Когда Тони описал Дерека Тайлера, Стори тут же понял, о ком речь. Он уже давно заметил тихого, безмолвного парня еще и потому, что таких тут было немного. Дергались даже те, кто был до макушки накачан лекарствами. Но Тайлер, казалось, обитал в маленьком оазисе покоя, хотя в нем самом никакого покоя не было. От него исходило напряжение, вызывающее опаску у окружающих.
Тайлер ни с кем не общался. Отличало его и другое — он не проявлял никакого интереса к окружающей действительности. А пассивное сопротивление любым попыткам привлечь его к сеансам групповой психотерапии даже вызывало уважение, тем более что, по оценке Стори, умом Тайлер вовсе не отличался.
Наблюдения Стори позволили ему без труда понять личность Дерека Тайлера, но не облегчали подход к нему. Так что Тони Хилл возложил на Тома непростую задачу. Большую часть дня при любой возможности Том незаметно наблюдал за Тайлером, пытаясь сообразить, как преодолеть его защиту, и ничего не мог придумать.
Под вечер, когда большинство «тихих» пациентов смотрели телевизионные сериалы, он увидел, что Тайлер сидит в одиночестве за столиком в углу общей комнаты. Не теряя времени Стори взял с книжной полки коробку с пазлами и сел, не спрашивая разрешения, за тот же столик. Долго возился с коробкой, пытаясь ее открыть единственной рукой, все-таки открыл, выложил кусочки картона, гадая вслух, сколько тут уцелело от пятисот пятидесяти штук и все ли от этой картинки.
Никакой реакции.

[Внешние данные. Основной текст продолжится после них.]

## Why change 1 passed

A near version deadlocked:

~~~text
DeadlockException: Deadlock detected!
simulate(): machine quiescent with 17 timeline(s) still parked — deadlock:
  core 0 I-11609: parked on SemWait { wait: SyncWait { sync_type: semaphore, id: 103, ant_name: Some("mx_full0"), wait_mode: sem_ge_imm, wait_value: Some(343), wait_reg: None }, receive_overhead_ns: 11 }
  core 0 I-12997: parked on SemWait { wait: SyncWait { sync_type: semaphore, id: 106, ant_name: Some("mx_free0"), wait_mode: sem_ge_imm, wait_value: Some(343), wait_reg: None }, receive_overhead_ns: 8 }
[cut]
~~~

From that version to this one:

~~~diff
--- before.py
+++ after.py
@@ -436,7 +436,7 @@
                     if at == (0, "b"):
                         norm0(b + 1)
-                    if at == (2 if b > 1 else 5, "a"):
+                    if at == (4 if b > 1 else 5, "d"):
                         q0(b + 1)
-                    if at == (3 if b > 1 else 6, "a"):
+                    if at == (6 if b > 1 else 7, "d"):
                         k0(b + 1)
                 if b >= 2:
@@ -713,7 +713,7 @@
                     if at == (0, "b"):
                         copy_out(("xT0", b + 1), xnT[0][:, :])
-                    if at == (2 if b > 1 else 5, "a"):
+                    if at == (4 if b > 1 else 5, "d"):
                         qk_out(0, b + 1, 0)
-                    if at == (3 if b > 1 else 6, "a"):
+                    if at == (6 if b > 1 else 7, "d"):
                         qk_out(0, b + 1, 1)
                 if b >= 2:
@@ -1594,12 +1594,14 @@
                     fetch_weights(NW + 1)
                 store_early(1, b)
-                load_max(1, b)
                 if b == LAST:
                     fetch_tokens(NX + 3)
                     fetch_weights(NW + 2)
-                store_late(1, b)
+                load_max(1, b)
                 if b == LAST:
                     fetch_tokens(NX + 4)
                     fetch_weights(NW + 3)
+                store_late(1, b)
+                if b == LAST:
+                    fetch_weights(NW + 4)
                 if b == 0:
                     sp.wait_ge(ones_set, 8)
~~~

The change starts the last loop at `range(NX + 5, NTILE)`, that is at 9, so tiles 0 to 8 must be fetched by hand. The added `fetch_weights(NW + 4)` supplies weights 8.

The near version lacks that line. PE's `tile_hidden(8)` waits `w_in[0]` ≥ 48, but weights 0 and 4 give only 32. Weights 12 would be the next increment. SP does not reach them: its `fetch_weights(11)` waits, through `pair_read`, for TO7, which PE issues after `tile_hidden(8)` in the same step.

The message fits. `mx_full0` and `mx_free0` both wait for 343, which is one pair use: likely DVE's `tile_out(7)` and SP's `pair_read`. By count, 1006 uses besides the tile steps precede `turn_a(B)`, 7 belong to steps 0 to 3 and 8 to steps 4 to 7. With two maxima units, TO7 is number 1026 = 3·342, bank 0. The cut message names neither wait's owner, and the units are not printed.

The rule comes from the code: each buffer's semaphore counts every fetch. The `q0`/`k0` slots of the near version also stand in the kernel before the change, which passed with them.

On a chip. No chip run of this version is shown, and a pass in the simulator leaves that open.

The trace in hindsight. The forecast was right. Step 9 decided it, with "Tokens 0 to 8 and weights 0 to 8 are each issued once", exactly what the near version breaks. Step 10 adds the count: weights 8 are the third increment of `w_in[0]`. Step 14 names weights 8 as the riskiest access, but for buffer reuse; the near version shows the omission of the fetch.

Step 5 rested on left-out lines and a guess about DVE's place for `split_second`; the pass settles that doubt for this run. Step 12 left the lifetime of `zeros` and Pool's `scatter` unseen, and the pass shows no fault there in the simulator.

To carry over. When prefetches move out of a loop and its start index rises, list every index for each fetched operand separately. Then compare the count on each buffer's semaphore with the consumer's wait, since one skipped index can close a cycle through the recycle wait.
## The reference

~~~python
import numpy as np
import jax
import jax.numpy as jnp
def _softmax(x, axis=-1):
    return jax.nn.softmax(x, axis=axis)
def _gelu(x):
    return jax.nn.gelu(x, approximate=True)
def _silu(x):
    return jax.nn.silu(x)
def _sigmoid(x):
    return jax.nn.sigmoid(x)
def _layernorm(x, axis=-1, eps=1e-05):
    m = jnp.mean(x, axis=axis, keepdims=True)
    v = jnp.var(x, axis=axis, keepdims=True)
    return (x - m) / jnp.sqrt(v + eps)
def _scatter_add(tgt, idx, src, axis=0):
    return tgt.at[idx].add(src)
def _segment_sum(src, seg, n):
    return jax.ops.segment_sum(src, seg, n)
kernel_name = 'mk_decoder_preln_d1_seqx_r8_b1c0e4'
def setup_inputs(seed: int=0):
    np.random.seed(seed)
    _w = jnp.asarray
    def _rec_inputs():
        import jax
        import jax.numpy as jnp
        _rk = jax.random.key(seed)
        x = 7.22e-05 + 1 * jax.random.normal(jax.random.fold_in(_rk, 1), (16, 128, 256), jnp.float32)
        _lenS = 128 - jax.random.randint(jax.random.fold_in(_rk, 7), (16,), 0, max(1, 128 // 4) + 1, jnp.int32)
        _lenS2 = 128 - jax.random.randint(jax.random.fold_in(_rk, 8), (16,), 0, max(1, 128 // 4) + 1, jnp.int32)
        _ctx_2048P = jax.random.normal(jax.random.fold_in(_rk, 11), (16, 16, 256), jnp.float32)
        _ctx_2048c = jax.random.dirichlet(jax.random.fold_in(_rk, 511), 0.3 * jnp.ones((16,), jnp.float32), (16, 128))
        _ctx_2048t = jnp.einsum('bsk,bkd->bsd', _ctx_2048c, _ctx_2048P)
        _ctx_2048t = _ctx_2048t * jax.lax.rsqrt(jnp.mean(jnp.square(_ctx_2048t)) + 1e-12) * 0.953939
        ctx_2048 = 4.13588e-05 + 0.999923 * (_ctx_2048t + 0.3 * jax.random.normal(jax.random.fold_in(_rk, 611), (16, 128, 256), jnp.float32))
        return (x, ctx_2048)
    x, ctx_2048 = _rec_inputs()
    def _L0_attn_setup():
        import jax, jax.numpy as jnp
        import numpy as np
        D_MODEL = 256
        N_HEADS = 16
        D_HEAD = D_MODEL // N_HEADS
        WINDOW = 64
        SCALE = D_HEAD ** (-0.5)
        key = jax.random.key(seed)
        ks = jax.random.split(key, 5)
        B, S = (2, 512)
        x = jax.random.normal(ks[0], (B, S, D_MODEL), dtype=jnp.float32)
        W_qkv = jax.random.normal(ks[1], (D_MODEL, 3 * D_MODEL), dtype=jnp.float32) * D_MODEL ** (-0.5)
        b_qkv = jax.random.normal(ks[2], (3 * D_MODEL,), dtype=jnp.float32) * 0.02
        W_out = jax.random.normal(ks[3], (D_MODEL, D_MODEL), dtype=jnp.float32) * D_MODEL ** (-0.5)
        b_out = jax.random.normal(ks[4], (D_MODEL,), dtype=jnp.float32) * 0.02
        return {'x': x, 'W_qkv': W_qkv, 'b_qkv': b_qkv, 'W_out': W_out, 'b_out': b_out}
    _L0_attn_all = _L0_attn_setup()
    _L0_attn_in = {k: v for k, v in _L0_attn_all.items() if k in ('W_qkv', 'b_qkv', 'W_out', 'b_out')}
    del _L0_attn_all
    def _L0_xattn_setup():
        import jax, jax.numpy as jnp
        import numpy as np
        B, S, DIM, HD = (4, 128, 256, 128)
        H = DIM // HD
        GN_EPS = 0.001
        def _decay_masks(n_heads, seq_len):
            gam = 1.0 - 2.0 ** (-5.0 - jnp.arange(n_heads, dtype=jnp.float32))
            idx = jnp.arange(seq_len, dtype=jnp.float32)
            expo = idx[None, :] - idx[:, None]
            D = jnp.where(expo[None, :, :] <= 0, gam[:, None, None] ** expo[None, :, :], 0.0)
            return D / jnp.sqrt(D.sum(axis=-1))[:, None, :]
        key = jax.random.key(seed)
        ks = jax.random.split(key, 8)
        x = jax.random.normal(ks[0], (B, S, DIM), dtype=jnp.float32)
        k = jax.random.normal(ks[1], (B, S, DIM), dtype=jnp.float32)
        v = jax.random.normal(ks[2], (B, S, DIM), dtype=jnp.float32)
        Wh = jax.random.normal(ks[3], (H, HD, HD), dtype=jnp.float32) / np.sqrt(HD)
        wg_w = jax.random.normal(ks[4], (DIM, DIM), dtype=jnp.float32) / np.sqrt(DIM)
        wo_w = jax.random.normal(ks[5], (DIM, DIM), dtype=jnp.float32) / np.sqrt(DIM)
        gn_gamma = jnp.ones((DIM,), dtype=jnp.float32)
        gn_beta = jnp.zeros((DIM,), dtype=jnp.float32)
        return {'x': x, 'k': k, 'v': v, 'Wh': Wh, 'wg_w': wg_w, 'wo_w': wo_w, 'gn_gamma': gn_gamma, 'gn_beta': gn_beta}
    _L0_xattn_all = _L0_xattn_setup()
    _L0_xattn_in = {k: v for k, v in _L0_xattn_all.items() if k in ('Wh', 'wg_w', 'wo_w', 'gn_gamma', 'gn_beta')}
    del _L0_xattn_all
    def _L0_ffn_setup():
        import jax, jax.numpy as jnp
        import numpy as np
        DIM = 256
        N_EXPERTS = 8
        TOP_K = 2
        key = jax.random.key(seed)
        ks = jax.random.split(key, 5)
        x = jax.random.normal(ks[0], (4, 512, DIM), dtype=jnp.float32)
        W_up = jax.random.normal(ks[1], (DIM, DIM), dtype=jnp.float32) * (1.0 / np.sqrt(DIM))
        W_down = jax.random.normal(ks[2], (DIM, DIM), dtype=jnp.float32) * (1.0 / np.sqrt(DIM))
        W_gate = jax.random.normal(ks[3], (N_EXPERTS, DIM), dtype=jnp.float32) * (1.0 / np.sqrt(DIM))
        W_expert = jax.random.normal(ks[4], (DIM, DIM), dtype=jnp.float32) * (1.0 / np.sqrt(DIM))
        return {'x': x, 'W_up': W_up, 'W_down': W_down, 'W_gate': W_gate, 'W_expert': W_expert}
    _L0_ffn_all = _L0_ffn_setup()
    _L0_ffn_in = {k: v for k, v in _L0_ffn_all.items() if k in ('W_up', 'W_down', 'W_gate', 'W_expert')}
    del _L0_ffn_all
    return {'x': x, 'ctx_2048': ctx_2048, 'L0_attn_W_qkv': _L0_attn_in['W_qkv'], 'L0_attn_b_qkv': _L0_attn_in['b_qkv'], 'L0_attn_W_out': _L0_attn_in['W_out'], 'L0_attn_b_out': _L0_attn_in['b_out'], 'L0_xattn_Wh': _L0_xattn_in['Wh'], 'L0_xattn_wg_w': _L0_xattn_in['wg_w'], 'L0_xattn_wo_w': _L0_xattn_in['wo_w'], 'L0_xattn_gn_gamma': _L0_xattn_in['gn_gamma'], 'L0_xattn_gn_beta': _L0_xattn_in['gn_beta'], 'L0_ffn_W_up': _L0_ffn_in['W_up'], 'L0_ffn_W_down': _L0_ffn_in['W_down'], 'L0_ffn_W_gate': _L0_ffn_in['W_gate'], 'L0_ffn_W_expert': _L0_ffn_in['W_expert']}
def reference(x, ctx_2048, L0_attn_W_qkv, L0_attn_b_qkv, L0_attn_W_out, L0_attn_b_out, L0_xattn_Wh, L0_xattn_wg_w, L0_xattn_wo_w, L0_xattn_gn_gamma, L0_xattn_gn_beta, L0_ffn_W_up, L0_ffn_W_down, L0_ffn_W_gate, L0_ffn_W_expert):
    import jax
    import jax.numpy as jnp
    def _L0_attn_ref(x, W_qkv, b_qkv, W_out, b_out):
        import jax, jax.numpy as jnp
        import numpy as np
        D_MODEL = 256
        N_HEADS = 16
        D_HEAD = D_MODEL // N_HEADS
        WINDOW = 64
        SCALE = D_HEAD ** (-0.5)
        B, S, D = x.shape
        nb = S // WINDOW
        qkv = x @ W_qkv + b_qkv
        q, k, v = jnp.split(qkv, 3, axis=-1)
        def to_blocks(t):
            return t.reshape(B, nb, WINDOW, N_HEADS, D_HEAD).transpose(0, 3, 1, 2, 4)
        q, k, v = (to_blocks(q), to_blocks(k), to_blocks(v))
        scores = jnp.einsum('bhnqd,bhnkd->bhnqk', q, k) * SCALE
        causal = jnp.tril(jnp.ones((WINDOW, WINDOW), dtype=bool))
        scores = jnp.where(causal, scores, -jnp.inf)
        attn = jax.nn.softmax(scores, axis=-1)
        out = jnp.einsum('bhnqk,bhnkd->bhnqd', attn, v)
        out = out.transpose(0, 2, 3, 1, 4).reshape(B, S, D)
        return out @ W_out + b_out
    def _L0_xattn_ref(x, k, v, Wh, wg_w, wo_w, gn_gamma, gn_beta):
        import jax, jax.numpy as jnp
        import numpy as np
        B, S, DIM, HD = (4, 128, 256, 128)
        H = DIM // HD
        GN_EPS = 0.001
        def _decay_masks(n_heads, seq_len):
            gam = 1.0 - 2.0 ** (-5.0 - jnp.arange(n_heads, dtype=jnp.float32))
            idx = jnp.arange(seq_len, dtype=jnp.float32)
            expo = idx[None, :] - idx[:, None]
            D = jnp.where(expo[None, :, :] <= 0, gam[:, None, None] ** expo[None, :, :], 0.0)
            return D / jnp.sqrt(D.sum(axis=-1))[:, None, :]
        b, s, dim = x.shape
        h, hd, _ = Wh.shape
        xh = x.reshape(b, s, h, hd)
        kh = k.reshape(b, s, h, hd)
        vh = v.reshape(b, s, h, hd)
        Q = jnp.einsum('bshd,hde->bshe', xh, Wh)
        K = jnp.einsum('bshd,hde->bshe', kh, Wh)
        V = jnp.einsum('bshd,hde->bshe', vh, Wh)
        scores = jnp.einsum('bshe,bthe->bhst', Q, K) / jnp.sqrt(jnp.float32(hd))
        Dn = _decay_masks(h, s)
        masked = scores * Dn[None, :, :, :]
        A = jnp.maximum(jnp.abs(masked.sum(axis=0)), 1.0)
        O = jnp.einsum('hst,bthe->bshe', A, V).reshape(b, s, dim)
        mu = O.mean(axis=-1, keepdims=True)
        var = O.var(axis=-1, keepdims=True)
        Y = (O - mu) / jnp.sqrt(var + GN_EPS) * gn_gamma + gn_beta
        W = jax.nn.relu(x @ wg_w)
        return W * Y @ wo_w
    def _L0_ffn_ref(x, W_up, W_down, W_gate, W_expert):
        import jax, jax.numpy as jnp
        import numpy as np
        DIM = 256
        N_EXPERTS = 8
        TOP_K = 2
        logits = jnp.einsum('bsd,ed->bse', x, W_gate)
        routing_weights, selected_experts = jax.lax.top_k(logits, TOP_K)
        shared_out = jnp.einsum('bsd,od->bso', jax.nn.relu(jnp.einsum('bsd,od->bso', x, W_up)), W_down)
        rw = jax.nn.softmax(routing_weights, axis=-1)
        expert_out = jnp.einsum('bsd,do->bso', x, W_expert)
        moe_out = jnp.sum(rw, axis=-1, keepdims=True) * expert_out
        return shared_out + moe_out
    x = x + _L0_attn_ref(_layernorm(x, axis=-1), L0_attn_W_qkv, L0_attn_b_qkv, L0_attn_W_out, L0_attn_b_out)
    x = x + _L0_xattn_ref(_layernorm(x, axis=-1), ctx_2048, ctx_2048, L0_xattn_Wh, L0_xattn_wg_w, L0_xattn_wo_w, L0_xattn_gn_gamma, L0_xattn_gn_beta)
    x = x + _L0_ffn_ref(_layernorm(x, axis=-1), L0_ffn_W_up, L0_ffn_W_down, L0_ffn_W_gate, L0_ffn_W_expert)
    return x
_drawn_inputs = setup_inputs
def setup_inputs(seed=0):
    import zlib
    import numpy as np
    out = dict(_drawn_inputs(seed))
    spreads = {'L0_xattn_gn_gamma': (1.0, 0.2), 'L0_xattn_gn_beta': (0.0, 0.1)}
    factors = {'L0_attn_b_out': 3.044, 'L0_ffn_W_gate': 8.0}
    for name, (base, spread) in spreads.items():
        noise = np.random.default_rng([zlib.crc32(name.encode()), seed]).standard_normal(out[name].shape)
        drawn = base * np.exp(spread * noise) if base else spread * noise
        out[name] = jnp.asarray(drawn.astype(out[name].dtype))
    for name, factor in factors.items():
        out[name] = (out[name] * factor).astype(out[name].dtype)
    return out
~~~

Казалось, Тайлер замкнулся еще больше, но Стори заметил, что глаза его соседа невольно поглядывали на цветные фрагменты, и стал сортировать их, отыскивая края картинки и небо.
— Самая легкая часть, потом самая трудная, — рассуждал он. — Сложишь небо, а там уж дело пойдет.
Тайлер ничего не ответил. Молчание тянулось, пока Стори выкладывал рамку. Это был альпийский пейзаж — зеленые склоны, снеговая вершина и ползущий на гору фуникулер. Он нарочно пару раз ошибся, но Тайлер не реагировал. Поэтому Том все исправил и продолжал складывать картинку.
— У меня сегодня удачный день, — сказал он, стараясь смотреть только на пазлы. — Мне предстоит операция, но после нее, надеюсь, я со временем выйду отсюда. — Он взглянул на Тайлера: — Ты ведь знаешь, что я натворил, правда? — Догадка была правильная. Несмотря на все усилия персонала прекратить сплетни среди пациентов, новости гуляли по госпиталю, как ночные крысы. — Я убил собственных детей. — Тут он не смог сдержаться, на глаза навернулись слезы, и он нетерпеливо их смахнул. — Я думал, что это конец, что я никогда уже не выйду отсюда. Если честно, я был с этим согласен. Ведь как можно мне доверять? Как я могу доверять сам себе? Раз я отнял жизнь у самых дорогих мне людей, могут ли другие быть в безопасности рядом со мной?
Тайлер никак не показал, что слышит его слова. Стори продолжал — что еще ему оставалось?